A source is called discrete if its messages are sequences of elements (letters) taken from an enumerable set of possibilities (alphabet). Thus sources producing integer data or written English are discrete. Sources which are not discrete are called continuous, for example, speech and music sources. The treatment of continuous cases is sometimes simplified by noting that signal of finite bandwidth can be encoded into a discrete sequence of numbers.

The output of a channel need not agree with its input. For example, a channel might, for secrecy purposes, contain a cryptographic device to scramble the message. Still, if the output of the channel can be computed knowing just the input message, then the channel is called noiseless. If, however, random agents make the output unpredictable even when the input is known, then the channel is called noisy. See Communications scrambling, Cryptography

Many encoders first break the message into a sequence of elementary blocks; next they substitute for each block a representative code, or signal, suitable for input to the channel. Such encoders are called block encoders. For example, telegraph and teletype systems both use block encoders in which the blocks are individual letters. Entire words form the blocks of some commercial cablegram systems. It is generally impossible for a decoder to reconstruct with certainty a message received via a noisy channel. Suitable encoding, however, may make the noise tolerable.
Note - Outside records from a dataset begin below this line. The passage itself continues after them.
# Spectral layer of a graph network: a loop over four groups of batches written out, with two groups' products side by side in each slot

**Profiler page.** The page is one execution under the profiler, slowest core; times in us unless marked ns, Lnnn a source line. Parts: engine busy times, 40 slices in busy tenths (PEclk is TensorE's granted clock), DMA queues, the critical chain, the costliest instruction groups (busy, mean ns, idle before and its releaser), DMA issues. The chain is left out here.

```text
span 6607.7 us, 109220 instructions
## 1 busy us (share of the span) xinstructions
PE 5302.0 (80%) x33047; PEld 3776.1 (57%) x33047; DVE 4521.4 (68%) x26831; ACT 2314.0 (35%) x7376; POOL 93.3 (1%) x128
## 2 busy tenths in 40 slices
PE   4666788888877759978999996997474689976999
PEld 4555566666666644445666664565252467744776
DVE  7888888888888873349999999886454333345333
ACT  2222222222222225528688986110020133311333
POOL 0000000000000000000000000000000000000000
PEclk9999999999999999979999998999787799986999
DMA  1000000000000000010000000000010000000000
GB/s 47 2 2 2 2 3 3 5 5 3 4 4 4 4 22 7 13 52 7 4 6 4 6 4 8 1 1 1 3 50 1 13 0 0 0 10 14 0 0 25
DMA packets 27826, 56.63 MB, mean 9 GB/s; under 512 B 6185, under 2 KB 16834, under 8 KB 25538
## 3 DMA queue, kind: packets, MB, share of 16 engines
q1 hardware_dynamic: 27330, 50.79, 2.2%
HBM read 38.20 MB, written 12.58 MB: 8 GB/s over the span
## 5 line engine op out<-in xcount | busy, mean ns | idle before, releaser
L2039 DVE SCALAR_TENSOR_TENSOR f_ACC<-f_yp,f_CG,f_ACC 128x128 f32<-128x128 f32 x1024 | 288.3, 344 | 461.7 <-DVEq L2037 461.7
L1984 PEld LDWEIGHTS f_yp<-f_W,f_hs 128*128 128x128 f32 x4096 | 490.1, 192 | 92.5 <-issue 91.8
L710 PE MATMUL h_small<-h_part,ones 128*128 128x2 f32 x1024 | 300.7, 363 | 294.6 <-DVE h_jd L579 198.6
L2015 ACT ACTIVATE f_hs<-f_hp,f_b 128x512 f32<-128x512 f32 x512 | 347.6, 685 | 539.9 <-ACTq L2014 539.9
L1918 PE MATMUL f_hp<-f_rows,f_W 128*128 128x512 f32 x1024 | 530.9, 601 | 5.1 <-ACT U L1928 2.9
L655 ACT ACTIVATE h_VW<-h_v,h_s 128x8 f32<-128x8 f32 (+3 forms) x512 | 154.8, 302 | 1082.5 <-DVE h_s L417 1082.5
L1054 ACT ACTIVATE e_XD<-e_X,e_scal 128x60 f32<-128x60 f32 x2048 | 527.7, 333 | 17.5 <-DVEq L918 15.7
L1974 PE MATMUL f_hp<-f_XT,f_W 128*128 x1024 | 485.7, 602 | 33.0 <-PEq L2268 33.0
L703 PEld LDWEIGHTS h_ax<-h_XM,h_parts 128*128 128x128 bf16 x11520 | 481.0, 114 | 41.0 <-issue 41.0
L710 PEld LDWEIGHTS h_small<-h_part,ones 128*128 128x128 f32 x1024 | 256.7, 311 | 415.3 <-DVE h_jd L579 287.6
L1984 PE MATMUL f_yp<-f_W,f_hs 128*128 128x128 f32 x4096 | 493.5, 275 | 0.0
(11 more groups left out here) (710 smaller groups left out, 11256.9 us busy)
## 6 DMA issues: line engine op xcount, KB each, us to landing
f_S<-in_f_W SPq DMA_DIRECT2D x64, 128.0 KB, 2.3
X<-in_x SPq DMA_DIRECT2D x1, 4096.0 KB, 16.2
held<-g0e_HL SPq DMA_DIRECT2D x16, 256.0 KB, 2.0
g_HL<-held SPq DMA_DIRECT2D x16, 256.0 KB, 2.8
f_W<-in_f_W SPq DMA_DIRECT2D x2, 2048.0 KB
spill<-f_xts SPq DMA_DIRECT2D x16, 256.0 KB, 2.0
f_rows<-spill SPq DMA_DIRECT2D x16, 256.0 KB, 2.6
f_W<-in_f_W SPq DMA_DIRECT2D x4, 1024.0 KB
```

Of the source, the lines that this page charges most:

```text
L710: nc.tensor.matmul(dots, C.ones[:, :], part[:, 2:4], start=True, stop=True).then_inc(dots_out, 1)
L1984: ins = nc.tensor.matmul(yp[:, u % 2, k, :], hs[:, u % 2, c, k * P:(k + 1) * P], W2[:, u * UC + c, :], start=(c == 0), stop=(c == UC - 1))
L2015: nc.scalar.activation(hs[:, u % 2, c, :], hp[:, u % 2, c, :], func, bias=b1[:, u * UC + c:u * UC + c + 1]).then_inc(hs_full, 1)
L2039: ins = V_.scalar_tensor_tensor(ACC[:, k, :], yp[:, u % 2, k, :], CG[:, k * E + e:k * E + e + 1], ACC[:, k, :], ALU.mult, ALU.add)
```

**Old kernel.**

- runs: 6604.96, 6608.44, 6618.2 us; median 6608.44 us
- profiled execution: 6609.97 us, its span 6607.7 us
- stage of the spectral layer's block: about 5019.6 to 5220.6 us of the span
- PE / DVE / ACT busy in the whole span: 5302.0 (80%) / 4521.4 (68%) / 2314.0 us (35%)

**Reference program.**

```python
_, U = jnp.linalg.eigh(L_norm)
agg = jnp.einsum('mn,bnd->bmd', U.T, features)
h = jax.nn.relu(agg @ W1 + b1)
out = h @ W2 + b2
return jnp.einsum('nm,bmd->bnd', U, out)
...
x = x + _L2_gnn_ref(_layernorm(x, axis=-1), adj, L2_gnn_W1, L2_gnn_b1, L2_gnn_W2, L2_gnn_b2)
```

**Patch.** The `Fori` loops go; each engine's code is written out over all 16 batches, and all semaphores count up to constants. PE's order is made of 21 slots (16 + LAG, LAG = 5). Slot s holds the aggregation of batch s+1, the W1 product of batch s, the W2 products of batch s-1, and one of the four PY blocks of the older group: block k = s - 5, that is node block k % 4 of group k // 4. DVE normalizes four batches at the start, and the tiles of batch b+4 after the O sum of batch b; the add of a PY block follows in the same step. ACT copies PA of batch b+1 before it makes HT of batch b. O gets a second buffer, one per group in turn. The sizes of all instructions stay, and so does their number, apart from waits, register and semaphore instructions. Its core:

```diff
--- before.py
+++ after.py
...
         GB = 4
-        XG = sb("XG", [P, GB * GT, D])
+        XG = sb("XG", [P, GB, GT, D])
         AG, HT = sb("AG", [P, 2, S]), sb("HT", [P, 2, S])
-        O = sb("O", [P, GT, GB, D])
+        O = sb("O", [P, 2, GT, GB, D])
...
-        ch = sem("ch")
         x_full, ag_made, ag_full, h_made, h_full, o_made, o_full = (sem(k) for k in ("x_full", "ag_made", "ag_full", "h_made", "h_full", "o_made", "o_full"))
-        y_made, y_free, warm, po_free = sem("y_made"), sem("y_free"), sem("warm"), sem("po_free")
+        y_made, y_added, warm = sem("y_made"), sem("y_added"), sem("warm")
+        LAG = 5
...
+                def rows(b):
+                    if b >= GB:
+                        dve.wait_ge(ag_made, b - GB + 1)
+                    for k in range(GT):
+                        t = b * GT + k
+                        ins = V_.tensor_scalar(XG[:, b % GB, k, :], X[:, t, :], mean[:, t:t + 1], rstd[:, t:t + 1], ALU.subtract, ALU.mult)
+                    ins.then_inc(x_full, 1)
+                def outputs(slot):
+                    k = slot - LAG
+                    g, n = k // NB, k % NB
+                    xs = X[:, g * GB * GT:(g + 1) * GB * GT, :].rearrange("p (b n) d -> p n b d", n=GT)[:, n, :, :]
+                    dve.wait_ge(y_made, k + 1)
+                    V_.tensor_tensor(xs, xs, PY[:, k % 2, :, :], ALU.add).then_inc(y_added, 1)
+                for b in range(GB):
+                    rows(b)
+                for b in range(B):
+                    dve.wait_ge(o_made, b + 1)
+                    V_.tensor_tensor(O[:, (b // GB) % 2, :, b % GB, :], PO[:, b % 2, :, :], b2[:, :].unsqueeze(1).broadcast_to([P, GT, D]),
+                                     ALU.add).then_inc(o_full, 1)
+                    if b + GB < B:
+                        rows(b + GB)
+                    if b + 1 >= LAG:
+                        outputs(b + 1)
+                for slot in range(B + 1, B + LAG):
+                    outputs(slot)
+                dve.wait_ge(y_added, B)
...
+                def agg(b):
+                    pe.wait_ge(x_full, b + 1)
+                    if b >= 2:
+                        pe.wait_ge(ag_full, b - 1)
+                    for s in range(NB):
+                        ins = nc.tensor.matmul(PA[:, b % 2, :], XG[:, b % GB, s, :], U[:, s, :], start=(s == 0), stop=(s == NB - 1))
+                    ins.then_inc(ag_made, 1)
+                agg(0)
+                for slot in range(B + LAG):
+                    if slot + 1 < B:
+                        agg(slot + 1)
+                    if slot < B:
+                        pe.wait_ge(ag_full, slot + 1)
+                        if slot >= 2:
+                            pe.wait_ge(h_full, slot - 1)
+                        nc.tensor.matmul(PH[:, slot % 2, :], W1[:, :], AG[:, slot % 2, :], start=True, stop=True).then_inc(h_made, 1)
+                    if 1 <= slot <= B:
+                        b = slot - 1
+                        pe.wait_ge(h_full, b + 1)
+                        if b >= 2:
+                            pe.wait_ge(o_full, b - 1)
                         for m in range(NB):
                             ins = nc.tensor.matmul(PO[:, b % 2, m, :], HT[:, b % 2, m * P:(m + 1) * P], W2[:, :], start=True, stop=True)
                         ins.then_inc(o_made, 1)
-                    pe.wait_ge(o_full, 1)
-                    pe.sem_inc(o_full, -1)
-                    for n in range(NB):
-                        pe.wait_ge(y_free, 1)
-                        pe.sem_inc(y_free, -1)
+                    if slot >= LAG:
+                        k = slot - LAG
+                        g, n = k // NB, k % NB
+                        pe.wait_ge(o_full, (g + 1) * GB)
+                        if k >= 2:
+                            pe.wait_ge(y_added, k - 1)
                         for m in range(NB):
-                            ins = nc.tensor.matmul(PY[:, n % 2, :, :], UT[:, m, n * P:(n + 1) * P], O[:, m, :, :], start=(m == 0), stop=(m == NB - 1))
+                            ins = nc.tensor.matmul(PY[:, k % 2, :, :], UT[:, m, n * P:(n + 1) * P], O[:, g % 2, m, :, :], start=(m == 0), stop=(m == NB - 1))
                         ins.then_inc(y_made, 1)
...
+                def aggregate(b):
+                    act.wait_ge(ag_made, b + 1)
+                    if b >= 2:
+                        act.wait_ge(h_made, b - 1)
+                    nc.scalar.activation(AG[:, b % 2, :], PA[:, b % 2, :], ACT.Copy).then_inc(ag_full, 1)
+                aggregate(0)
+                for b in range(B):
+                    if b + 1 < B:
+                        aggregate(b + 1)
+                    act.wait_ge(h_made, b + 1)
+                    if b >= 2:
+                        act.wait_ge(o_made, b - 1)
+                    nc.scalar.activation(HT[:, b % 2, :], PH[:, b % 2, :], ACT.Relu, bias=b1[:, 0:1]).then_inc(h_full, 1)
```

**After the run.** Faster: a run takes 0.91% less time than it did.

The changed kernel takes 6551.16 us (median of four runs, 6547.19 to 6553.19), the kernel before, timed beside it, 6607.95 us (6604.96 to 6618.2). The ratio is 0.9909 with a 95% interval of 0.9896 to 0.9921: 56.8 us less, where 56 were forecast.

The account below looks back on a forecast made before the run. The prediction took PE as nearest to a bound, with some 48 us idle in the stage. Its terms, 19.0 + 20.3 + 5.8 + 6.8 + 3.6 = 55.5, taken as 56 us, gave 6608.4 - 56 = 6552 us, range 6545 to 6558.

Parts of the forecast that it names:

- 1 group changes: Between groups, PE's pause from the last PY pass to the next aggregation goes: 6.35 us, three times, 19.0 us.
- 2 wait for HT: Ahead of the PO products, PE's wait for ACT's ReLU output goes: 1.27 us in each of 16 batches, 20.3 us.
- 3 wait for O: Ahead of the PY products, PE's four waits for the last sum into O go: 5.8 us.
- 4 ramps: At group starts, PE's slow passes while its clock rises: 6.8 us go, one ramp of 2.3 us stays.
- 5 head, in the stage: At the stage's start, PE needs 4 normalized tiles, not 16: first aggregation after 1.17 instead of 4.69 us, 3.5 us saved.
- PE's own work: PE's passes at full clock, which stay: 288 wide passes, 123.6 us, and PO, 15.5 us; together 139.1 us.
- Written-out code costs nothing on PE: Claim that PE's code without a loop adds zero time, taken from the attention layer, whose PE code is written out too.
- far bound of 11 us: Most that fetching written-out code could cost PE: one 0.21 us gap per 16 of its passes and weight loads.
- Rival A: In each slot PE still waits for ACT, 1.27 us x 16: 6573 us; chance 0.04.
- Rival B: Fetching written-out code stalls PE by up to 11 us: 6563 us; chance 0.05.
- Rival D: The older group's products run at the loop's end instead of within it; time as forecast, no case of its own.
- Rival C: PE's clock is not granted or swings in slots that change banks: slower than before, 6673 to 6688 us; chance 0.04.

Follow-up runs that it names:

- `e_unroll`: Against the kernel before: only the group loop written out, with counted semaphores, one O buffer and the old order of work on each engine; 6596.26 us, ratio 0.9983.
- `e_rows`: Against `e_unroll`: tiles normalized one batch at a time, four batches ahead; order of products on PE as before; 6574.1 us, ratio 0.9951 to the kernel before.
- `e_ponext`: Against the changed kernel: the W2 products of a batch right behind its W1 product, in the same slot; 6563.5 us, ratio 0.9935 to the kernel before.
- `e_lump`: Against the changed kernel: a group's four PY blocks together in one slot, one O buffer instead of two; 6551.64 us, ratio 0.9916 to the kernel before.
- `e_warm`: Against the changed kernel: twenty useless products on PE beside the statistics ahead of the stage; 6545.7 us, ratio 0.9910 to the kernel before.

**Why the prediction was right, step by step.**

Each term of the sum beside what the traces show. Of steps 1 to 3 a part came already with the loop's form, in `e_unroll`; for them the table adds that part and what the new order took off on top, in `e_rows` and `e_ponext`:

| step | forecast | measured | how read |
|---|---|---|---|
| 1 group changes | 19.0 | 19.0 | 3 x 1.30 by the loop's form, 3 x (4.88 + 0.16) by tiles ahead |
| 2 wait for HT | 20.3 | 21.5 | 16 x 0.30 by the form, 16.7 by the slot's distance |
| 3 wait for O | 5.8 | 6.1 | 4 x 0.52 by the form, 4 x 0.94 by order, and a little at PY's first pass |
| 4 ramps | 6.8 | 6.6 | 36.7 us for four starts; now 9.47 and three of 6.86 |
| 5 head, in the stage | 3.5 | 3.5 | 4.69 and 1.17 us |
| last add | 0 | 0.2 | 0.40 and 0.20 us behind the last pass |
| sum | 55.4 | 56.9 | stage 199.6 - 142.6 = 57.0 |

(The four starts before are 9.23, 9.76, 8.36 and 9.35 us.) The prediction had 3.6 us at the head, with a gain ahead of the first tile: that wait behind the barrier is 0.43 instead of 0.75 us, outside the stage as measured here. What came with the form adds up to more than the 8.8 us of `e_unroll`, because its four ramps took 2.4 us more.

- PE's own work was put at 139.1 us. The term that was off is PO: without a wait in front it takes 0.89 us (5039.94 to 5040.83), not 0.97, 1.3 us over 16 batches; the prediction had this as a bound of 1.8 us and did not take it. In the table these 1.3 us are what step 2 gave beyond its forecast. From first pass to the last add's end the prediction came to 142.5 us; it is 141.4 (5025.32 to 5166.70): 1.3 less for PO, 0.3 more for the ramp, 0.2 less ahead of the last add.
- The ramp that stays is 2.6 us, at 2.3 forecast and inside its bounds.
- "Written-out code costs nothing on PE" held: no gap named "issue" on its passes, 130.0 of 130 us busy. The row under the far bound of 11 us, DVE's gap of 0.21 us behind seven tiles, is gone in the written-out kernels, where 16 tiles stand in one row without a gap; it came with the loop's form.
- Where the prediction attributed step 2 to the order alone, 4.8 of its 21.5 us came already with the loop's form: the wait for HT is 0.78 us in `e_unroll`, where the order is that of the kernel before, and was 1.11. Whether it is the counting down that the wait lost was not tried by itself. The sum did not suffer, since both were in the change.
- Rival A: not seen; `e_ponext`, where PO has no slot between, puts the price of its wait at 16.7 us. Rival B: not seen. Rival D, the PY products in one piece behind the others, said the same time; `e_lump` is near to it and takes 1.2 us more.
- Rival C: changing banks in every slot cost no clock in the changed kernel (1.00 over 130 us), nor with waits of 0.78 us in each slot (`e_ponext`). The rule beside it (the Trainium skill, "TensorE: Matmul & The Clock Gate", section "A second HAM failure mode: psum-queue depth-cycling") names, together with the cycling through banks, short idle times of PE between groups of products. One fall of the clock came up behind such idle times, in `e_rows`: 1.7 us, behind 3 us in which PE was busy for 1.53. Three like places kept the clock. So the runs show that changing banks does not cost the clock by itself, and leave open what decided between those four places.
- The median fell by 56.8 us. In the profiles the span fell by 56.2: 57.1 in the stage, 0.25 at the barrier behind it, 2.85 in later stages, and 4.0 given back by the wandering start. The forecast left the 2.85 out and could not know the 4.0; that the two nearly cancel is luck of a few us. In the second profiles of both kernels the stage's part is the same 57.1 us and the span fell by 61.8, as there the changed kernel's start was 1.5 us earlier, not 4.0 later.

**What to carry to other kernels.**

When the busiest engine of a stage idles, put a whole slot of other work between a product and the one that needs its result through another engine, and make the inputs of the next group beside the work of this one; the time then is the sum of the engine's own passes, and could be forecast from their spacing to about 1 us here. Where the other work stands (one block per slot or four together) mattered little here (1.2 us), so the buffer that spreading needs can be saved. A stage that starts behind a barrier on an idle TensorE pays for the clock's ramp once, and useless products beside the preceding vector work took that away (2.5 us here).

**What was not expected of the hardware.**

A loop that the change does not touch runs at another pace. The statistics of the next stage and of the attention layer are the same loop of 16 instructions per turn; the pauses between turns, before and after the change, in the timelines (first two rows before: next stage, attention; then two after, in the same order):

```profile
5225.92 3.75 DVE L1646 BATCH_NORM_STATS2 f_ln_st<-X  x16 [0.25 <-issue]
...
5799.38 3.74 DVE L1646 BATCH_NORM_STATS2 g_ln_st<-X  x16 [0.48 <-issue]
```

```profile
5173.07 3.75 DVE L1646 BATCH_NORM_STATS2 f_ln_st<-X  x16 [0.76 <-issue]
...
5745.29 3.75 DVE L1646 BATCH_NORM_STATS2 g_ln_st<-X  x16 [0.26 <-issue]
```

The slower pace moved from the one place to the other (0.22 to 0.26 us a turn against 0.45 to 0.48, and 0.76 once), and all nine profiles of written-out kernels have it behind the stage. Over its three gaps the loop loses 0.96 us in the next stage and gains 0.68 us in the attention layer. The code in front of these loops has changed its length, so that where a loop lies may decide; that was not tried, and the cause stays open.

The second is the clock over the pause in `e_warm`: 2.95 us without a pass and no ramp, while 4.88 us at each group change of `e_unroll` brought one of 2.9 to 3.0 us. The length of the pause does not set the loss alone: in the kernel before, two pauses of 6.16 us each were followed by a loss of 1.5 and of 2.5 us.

Even when the channel is noiseless, a variety of encoding schemes exists and there is a problem of picking a good one. Of all encodings of English letters into dots and dashes, the Continental Morse encoding is nearly the fastest possible one. It achieves its speed by associating short codes with the most common letters. A noiseless binary channel (capable of transmitting two kinds of pulse 0, 1, of the same duration) provides the following example. Suppose one had to encode English text for this channel. A simple encoding might just use 27 different five-digit codes to represent word space (denoted by #), A, B, . . . , Z; say # 00000, A 00001, B 00010, C 00011, . . . , Z 11011. The word #CAB would then be encoded into 00000000110000100010. A similar encoding is used in teletype transmission; however, it places a third kind of pulse at the beginning of each code to help the decoder stay in synchronism with the encoder.